Scan the entries line by line and return those with "elif".

_Entries supplied_.
+--
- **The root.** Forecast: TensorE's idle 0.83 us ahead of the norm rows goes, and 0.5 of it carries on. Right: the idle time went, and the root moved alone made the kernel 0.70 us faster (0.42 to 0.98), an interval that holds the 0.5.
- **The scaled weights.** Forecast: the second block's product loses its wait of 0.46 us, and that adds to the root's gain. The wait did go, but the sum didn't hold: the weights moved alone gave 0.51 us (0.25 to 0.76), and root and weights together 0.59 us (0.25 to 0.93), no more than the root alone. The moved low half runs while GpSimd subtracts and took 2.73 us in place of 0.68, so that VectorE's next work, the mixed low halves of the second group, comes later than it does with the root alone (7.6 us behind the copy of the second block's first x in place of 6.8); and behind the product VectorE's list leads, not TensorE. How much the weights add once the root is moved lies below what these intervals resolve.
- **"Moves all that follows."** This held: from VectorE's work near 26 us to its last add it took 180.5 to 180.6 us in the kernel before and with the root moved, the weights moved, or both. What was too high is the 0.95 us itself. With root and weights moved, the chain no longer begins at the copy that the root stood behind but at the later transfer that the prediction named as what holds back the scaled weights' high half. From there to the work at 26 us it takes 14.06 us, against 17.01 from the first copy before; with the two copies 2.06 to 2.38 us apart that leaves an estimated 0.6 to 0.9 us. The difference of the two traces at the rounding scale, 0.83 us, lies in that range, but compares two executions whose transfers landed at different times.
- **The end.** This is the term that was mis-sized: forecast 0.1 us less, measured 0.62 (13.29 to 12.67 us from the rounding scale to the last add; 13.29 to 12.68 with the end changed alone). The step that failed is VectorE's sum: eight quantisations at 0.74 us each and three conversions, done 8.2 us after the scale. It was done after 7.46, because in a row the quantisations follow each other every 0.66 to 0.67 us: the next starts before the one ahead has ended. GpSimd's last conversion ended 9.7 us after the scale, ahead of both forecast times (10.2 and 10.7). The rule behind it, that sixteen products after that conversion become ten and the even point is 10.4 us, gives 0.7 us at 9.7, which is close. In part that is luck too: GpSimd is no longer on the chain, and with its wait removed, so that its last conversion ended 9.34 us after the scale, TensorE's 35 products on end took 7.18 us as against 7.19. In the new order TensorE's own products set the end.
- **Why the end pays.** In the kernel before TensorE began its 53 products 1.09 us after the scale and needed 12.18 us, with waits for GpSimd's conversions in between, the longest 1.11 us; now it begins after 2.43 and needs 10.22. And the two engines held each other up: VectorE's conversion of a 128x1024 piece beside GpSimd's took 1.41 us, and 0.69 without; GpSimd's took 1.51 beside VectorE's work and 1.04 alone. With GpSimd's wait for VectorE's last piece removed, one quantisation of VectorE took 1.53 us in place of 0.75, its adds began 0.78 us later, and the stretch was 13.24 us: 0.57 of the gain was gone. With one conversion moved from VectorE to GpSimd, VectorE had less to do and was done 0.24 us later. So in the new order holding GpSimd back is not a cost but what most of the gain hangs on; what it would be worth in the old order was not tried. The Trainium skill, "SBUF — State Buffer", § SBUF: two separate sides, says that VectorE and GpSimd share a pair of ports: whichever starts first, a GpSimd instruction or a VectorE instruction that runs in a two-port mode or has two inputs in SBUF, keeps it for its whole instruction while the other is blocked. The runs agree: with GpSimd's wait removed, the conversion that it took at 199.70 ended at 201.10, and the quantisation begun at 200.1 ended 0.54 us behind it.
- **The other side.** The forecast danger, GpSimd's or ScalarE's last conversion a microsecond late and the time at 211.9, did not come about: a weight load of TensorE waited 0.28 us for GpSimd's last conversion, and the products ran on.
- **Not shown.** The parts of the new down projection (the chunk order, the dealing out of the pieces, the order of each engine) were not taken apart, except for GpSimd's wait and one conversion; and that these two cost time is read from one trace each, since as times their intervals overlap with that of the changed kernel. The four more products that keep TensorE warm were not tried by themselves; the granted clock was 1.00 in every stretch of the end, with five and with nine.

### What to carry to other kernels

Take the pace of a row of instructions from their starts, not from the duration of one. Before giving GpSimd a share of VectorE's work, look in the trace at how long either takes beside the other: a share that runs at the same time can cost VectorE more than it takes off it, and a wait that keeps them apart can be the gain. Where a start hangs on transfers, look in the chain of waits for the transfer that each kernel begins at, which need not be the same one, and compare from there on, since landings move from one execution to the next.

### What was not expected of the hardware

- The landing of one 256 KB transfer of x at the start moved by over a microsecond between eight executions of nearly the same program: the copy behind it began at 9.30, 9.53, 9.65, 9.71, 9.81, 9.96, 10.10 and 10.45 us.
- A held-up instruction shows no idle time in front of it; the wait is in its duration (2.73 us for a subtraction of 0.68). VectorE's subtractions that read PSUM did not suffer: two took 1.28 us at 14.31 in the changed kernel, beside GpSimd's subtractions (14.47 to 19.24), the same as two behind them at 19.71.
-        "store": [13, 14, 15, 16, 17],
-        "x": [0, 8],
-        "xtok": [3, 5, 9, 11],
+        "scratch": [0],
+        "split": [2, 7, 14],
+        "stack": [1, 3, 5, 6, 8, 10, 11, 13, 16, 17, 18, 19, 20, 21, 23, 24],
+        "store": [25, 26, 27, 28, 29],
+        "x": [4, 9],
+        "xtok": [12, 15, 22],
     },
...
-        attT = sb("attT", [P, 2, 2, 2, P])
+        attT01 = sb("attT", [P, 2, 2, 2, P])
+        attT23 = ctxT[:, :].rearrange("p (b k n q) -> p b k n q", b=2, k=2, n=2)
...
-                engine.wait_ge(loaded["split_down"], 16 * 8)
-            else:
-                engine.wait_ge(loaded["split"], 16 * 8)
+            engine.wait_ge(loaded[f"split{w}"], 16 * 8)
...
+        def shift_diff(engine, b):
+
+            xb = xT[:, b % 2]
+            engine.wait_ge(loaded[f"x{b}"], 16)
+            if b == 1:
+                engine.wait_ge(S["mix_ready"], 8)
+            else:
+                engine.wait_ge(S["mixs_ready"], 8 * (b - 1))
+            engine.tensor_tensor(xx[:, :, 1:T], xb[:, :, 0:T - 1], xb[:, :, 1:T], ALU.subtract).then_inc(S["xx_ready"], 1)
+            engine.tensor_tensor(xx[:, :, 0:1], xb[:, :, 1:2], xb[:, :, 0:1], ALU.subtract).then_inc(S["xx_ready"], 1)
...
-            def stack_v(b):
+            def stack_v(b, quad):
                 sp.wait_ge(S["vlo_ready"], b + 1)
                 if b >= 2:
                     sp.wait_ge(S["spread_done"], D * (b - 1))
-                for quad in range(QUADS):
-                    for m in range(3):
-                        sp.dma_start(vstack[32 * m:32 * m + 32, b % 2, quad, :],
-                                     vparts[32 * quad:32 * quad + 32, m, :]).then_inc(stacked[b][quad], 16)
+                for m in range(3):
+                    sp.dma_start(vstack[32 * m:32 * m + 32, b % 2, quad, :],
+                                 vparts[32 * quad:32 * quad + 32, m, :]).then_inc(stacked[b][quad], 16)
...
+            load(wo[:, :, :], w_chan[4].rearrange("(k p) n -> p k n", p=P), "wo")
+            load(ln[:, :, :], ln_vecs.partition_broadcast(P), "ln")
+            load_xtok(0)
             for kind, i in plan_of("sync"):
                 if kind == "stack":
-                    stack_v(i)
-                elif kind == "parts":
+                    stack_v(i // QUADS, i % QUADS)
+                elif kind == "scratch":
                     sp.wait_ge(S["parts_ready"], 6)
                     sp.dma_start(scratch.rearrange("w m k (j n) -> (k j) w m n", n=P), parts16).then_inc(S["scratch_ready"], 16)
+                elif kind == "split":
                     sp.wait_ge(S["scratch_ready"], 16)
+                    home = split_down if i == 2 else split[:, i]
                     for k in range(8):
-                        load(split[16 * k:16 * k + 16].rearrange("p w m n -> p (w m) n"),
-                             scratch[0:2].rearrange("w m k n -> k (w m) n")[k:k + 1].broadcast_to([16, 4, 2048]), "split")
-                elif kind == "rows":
+--
_Exercise answer_.
-                elif kind == "parts":
+                elif kind == "scratch":
+                elif kind == "split":
-                elif kind == "rows":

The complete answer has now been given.